Die Parteispitzen von Grünen und FDP haben Gespräche über eine gemeinsame Regierungsbildung begonnen. An einem ersten Treffen für sogenannte Vorsondierungen waren am Dienstag für die FDP Parteichef Christian Lindner und FDP-Generalsekretär Volker Wissing beteiligt, für die Grünen die beiden Vorsitzenden Robert Habeck und Annalena Baerbock.
Ein Foto, das auf den Instagram-Accounts aller vier Teilnehmer gepostet wurde, zeigte die Politiker bei dem Treffen. „Auf der Suche nach einer neuen Regierung loten wir Gemeinsamkeiten und Brücken über Trennendes aus. Und finden sogar welche. Spannende Zeiten“, hieß es übereinstimmend auf den Accounts. Erklärtes Ziel beider Parteien ist die Einigung auf Grundlinien einer politischen Zusammenarbeit, die als Voraussetzung für einen „Neustart“ der Regierungspolitik in Deutschland dienen soll. Erst später wollen FDP und Grüne mit der Partei eines möglichen Kanzlers sprechen, also mit SPD oder Union.
Scholz wirbt für Ampel
SPD-Kanzlerkandidat Olaf Scholz hatte zuvor eindringlich für eine Ampelkoalition geworben. „Da passt was zusammen, wenn man das zusammenbringen will“, sagte Scholz beim Spätsommerfest der Parlamentarischen Linken in der SPD-Fraktion in Berlin. „Es kann eine Regierung sein, wo drei Parteien zusammenkommen, die unterschiedliche, aber mit Überschneidungen versehene Fortschrittsideen haben.“
Die SPD sei immer eine Partei gewesen, die die politische Durchsetzung von Recht, Freiheit und besserem Leben als möglich angesehen habe. Die Grünen sähen, wie die SPD, das Aufhalten des menschengemachten Klimawandels und die ökologischen Fragen drumherum als zentral an, seien aber „natürlich noch mehr darauf konzentriert“, sagte Scholz.
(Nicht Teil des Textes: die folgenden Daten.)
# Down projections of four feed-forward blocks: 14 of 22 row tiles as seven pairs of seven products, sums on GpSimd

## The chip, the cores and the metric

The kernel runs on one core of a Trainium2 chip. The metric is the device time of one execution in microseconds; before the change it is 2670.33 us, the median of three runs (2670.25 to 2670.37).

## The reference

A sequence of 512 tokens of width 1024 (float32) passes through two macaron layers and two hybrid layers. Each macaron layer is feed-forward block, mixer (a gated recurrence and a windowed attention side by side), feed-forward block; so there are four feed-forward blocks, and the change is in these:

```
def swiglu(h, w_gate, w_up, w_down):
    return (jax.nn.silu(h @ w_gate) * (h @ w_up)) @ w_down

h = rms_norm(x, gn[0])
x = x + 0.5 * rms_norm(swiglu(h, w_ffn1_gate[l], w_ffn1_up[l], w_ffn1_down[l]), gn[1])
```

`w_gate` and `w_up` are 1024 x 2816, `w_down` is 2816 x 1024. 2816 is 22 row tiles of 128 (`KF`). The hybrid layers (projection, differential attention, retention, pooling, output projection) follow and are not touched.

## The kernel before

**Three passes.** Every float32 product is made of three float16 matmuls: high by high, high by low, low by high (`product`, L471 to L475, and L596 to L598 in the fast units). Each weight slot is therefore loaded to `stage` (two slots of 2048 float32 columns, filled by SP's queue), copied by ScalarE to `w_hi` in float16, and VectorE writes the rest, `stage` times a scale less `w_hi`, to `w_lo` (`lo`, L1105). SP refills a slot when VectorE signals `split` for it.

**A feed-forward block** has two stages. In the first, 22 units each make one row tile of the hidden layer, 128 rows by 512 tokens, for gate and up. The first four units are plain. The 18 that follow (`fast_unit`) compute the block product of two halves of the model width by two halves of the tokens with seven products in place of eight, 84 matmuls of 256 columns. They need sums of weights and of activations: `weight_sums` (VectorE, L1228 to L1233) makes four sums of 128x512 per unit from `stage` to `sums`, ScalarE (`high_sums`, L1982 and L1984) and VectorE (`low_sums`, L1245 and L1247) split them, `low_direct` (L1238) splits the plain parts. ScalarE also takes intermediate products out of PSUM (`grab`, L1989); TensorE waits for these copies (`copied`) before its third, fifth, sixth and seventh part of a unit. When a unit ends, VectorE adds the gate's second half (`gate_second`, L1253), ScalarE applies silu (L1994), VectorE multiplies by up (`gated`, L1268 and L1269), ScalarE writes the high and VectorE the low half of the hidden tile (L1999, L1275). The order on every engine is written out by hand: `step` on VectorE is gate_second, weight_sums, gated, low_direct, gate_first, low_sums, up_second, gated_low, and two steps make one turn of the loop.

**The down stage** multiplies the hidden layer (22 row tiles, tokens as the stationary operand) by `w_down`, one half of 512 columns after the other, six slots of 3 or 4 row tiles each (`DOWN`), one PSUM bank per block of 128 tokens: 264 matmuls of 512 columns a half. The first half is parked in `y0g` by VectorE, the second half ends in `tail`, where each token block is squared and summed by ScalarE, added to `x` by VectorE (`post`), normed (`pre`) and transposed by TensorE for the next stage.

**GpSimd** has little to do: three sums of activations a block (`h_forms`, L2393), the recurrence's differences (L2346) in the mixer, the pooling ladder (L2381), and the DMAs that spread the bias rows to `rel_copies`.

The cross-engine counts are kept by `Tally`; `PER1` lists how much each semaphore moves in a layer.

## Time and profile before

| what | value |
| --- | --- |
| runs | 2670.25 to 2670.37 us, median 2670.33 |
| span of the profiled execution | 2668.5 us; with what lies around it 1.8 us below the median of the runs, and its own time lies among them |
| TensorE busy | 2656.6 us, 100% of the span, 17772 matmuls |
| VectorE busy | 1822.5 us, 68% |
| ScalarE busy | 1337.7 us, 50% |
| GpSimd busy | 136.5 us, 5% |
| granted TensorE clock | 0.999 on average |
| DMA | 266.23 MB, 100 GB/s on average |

Laut einer repräsentativen Studie von infratest dimap für den ARD-DeutschlandTrend bevorzugt eine Mehrheit von 55 Prozent der Bürger eine SPD-geführte Koalition mit den Grünen und der FDP. Nur 33 Prozent sprachen sich in der Umfrage für eine Koalition von CDU/CSU, Grünen und FDP aus. Allerdings favorisieren die Anhänger der FDP mehrheitlich ein Jamaika-Bündnis mit der Union (51 Prozent) statt einer Ampel-Koalition (41 Prozent).
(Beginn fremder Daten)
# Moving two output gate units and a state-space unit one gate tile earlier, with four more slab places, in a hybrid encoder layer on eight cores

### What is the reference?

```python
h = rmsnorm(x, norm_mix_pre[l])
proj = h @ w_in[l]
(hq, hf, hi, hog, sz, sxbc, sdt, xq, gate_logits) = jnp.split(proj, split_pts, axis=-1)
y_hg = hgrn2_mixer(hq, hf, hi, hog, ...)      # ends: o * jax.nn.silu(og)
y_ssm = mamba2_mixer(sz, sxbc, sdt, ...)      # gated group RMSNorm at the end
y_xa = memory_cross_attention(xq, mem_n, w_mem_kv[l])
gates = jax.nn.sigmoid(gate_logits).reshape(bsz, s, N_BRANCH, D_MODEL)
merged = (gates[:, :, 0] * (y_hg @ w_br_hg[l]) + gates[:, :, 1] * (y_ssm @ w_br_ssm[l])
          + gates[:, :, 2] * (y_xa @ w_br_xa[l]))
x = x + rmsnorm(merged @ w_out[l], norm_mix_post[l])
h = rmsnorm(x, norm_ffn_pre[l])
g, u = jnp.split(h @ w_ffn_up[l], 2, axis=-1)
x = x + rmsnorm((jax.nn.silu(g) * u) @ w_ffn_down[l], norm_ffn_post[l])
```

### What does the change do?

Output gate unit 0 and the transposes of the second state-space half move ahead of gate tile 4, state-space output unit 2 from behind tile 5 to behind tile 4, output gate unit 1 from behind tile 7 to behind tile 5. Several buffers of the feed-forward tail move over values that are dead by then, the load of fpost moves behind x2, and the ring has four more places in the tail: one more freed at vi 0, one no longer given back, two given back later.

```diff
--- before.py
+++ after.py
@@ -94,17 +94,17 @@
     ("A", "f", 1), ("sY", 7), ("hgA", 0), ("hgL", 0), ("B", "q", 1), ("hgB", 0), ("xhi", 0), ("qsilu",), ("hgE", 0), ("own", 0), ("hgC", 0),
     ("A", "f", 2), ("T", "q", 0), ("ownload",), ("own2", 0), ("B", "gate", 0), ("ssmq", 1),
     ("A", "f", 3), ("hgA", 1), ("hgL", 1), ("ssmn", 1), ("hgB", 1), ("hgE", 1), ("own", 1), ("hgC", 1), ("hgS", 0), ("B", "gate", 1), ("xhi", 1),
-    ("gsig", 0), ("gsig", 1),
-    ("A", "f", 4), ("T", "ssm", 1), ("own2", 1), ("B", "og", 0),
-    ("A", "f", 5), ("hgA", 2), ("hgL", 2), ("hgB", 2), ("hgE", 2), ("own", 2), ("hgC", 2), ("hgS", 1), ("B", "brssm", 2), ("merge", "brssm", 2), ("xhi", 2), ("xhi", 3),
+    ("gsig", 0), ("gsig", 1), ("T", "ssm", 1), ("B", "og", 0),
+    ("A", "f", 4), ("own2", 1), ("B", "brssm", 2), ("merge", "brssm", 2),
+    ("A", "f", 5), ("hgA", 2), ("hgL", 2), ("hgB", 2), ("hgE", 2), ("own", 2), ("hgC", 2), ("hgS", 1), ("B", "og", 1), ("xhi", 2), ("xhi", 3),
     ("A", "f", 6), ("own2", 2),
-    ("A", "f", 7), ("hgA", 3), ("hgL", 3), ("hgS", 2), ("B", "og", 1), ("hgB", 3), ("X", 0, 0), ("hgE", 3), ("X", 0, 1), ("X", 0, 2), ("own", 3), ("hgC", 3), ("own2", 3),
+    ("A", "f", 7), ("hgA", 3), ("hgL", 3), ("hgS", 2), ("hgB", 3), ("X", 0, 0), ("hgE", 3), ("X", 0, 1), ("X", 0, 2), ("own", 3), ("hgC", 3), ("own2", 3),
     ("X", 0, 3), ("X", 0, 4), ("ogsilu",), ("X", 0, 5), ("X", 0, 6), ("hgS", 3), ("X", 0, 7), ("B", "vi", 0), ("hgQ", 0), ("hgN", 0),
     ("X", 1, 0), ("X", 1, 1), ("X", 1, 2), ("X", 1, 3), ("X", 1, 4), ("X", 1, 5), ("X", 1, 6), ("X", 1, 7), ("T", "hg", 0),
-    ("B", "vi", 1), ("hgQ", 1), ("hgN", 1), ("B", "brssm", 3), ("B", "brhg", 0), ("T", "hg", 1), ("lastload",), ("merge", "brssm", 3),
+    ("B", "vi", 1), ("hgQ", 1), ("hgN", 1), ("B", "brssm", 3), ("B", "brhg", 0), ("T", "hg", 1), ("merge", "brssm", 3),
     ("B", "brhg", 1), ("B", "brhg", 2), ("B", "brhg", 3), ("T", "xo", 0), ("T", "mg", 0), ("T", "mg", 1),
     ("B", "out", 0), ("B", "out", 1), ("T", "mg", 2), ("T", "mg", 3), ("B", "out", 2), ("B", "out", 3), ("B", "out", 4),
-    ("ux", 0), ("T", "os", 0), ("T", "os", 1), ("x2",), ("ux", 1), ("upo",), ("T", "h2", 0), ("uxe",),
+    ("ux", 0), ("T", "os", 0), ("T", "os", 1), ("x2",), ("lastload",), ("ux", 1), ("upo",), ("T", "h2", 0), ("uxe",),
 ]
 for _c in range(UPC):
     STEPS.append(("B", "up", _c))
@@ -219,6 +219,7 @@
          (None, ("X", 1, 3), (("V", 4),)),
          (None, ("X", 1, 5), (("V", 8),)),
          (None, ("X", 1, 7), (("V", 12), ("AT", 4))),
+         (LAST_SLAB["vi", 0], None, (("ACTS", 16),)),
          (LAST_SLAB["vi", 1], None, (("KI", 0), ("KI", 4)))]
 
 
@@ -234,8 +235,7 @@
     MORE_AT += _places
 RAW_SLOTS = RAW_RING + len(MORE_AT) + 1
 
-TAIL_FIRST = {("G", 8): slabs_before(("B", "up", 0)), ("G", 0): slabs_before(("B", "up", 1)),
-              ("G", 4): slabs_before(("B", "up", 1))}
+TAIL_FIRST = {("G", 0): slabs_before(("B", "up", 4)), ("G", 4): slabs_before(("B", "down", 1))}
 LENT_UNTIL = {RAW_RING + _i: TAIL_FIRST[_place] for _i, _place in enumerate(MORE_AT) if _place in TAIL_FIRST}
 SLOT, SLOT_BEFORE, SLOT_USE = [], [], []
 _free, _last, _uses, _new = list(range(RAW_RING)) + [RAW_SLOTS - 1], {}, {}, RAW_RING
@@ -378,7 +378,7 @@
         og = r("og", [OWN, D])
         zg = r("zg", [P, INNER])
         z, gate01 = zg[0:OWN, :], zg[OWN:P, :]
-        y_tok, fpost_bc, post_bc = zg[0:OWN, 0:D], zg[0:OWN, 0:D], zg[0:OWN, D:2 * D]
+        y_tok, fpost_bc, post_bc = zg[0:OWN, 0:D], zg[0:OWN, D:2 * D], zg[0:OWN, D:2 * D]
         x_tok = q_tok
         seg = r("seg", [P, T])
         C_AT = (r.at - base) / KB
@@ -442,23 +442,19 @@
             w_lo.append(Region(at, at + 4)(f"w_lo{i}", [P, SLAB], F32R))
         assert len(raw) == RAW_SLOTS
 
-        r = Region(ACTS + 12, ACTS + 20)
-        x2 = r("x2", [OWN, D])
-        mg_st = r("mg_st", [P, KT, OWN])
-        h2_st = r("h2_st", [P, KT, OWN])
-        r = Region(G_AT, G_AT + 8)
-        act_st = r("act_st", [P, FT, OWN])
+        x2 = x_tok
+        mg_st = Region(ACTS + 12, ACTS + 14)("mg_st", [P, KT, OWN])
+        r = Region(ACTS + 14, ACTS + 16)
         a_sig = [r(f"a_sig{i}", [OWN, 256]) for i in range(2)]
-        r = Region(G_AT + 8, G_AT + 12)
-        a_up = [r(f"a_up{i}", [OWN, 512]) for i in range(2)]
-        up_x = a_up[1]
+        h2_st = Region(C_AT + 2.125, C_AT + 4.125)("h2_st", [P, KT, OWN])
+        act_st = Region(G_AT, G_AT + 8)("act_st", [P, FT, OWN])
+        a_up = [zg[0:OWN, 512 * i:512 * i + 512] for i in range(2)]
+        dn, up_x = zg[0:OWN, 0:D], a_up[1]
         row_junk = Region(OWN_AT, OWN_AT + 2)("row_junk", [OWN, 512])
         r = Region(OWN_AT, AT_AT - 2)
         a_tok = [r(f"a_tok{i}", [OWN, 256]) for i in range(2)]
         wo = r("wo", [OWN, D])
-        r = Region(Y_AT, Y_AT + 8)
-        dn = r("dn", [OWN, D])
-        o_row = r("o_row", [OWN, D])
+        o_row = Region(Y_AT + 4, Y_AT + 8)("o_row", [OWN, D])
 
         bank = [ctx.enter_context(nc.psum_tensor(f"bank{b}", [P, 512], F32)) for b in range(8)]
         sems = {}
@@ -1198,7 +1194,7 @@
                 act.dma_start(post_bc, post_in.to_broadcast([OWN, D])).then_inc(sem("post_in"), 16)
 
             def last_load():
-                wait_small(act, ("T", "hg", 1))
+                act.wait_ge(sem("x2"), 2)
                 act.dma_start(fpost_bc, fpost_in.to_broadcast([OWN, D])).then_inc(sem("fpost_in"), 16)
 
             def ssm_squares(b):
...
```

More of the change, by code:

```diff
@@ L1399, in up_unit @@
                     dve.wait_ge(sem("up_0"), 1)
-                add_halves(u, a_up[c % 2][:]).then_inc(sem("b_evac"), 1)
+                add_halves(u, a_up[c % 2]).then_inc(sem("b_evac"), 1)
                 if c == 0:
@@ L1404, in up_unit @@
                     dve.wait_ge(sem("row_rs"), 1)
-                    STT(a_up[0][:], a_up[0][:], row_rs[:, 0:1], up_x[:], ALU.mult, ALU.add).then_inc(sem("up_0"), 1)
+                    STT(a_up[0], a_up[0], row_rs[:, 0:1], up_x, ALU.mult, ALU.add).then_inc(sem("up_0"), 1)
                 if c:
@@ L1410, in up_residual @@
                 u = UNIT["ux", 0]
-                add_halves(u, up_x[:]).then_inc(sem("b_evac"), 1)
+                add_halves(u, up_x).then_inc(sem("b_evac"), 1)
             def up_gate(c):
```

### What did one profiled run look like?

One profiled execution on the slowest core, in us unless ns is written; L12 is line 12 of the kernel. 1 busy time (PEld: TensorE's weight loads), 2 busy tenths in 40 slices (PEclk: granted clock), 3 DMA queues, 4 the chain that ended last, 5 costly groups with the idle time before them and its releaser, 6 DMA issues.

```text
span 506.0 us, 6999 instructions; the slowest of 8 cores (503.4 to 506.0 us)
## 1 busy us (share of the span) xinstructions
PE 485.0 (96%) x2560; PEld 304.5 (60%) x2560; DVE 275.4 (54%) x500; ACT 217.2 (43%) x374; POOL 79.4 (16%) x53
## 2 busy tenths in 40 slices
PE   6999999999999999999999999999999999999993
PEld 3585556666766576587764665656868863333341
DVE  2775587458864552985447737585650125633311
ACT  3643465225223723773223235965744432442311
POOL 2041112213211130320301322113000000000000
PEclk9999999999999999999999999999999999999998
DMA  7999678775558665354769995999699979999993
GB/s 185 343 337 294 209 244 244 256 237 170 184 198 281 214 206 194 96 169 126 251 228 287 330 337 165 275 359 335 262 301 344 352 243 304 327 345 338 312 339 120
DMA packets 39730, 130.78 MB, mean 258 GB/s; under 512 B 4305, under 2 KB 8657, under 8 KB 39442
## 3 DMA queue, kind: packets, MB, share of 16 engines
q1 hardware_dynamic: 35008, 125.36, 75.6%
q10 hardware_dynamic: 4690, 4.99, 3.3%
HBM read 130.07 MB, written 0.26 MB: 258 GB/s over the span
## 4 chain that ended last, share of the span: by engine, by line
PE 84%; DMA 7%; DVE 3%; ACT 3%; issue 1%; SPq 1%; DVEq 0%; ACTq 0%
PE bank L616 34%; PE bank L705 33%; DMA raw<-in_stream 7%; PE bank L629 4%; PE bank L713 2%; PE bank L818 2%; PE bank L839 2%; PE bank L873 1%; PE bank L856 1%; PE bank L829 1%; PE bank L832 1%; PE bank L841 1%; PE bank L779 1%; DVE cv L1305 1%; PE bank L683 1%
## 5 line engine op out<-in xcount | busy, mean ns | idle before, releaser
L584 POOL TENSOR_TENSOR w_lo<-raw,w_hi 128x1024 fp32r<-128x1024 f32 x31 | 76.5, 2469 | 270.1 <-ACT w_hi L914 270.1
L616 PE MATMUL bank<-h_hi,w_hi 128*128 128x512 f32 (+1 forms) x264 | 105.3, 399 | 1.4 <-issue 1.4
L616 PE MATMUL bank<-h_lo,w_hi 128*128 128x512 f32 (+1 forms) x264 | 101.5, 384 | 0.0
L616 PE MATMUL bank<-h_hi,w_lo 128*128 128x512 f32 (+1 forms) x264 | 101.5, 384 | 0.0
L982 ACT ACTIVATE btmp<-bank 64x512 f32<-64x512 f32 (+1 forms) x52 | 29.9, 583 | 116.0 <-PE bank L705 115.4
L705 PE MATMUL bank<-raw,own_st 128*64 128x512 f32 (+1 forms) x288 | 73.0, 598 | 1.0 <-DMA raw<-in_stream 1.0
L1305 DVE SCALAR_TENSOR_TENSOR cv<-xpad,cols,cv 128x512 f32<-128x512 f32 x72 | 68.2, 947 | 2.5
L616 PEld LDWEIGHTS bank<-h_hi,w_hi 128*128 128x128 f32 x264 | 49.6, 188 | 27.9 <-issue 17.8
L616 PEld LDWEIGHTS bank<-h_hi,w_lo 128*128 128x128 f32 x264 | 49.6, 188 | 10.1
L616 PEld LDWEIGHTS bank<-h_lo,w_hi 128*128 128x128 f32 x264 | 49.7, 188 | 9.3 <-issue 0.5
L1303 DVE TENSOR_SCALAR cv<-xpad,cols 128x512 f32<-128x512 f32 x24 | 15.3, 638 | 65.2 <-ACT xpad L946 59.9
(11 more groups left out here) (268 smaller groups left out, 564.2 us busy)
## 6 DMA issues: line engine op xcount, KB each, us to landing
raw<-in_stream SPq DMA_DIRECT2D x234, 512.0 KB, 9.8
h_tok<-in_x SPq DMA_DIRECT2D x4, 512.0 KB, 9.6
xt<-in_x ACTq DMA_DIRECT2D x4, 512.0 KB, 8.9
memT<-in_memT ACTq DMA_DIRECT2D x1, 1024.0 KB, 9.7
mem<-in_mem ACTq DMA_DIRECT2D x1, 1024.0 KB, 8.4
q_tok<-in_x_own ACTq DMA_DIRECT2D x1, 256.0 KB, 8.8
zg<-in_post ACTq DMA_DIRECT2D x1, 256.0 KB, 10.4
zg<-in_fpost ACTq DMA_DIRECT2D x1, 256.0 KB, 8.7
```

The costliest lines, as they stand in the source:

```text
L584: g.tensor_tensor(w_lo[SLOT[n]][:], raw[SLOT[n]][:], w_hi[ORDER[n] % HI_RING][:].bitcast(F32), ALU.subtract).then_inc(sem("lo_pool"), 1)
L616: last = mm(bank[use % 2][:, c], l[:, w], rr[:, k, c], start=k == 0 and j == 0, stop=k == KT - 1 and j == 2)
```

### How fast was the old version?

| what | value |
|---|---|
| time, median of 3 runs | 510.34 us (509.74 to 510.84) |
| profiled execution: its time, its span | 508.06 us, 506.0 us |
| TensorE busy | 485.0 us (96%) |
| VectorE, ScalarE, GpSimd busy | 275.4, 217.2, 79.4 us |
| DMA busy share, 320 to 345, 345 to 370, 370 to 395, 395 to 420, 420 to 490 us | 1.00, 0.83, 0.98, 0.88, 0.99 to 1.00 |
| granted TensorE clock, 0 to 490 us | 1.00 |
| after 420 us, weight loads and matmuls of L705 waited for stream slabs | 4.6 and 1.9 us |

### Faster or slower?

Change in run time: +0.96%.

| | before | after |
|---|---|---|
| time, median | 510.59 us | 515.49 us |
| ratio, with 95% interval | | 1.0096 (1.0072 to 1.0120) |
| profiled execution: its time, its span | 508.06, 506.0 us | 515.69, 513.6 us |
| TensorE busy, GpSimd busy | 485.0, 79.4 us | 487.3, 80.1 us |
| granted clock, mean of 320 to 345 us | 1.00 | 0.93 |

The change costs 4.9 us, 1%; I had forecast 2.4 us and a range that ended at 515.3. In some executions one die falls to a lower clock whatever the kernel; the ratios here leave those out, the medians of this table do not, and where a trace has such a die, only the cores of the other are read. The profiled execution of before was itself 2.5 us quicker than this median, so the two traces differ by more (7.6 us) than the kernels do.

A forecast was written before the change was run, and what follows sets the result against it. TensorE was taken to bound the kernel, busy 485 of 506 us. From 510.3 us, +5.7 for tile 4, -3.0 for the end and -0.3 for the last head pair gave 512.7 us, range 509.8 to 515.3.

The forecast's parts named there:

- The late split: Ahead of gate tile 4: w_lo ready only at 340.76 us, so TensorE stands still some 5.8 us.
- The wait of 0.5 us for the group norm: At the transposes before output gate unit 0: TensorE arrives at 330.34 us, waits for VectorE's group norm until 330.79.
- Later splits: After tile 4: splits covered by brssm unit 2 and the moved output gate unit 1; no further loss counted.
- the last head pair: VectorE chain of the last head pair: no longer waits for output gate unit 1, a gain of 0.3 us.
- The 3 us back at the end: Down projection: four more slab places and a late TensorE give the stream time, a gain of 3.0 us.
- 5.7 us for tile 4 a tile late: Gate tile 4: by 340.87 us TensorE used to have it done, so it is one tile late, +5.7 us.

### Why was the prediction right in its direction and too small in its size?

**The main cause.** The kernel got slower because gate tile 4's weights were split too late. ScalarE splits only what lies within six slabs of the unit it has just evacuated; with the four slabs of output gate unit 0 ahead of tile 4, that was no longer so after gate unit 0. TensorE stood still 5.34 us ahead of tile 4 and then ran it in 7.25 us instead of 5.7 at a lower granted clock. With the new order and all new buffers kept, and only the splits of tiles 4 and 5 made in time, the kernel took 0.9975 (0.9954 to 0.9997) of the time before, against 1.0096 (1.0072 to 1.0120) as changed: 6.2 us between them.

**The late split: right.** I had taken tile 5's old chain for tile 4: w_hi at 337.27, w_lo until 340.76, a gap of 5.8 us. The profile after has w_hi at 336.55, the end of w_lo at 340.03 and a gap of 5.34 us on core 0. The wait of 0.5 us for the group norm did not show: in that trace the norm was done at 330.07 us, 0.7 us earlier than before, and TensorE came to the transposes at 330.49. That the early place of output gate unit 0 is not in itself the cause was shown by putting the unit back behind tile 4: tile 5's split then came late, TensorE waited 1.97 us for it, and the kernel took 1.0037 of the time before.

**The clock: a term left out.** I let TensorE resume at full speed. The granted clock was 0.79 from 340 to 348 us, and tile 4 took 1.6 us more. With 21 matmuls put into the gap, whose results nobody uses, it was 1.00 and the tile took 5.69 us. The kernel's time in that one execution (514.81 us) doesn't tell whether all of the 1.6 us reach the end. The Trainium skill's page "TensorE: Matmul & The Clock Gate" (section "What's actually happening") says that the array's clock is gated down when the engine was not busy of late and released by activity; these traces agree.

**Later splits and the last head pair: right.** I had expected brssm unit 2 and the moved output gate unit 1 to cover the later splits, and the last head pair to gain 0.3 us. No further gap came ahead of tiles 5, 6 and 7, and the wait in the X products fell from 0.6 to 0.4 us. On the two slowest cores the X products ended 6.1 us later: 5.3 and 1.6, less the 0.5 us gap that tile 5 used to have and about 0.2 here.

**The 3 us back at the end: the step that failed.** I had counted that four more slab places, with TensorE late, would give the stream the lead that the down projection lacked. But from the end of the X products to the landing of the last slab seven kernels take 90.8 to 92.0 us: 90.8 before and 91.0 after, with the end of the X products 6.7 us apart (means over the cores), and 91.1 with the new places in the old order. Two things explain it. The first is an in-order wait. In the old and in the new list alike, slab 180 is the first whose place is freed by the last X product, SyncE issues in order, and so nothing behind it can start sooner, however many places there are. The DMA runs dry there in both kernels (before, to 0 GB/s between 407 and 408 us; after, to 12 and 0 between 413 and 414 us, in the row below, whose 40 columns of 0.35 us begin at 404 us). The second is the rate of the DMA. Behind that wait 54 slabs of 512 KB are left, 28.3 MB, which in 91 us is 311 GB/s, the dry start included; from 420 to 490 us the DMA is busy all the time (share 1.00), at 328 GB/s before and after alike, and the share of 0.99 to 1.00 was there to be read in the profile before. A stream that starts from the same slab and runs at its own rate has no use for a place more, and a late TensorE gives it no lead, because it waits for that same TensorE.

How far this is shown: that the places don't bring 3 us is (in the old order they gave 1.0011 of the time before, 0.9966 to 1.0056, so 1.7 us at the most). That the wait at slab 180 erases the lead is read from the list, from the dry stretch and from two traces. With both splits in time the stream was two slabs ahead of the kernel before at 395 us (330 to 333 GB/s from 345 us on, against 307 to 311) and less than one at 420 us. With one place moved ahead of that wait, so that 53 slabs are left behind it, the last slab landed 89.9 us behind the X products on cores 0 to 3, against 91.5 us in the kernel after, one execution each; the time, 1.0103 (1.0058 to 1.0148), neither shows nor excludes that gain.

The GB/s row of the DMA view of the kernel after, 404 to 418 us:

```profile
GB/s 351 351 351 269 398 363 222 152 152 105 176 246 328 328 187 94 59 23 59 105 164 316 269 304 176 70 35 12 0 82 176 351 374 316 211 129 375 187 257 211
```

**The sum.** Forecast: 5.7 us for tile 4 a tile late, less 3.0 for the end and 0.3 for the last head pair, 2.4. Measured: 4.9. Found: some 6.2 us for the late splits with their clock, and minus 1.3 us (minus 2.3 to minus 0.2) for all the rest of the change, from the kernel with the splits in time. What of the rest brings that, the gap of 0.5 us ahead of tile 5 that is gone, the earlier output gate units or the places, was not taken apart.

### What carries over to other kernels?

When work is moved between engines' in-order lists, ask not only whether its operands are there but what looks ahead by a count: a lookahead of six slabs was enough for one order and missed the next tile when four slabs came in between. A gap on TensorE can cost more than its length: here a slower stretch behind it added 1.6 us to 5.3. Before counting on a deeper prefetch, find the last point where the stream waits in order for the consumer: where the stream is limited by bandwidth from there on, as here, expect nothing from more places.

Für FDP liegt schwarz-grün-gelbes Bündnis näher
Auch in der Partei gibt es weiter Stimmen für ein Bündnis unter der Beteiligung der Union. So hält FDP-Außenpolitiker Alexander Graf Lambsdorff eine schwarz-grün-gelbe Koalition weiterhin für möglich. „FDP und Grüne sprechen jetzt miteinander, um zwischen beiden Parteien Brücken zu bauen“, sagte Lambsdorff der „Augsburger Allgemeinen“. Anschließend würden Gespräche mit SPD und Union geführt. „Ob am Ende eine Jamaika-Koalition herauskommt, wie in Schleswig-Holstein, oder beispielsweise eine Ampel, wie in Rheinland-Pfalz, ist offen.“ Programmatisch gebe es bei der FDP eine größere Nähe zur Union, betonte Lambsdorff. „Aber wir gehen offen in die Gespräche mit allen anderen Parteien“, fügte er hinzu.
Auch für FDP-Bundestagsfraktionsvize Michael Theurer ist eine Jamaika-Koalition „noch nicht vom Tisch“. Parteichef Lindner habe zuletzt deutlich gemacht, dass die Liberalen eine Präferenz für ein solches Bündnis haben, sagt Theurer im Deutschlandfunk.
Der parlamentarische Geschäftsführer der FDP, Marco Buschmann, hatte zuvor die Union dazu aufgerufen, ihre Bereitschaft zu möglichen Koalitionsgesprächen rasch zu klären. Bis Ende der Woche sollten alle Parteien „sprechfähig“ sein, sagte er im Deutschlandfunk. „Es liegen jetzt Jamaika und die Ampel auf dem Tisch.“ Aus der Union kämen unterschiedliche Signale. Die einen wollten regieren, die anderen nicht. Dies müsse die Union jetzt klären.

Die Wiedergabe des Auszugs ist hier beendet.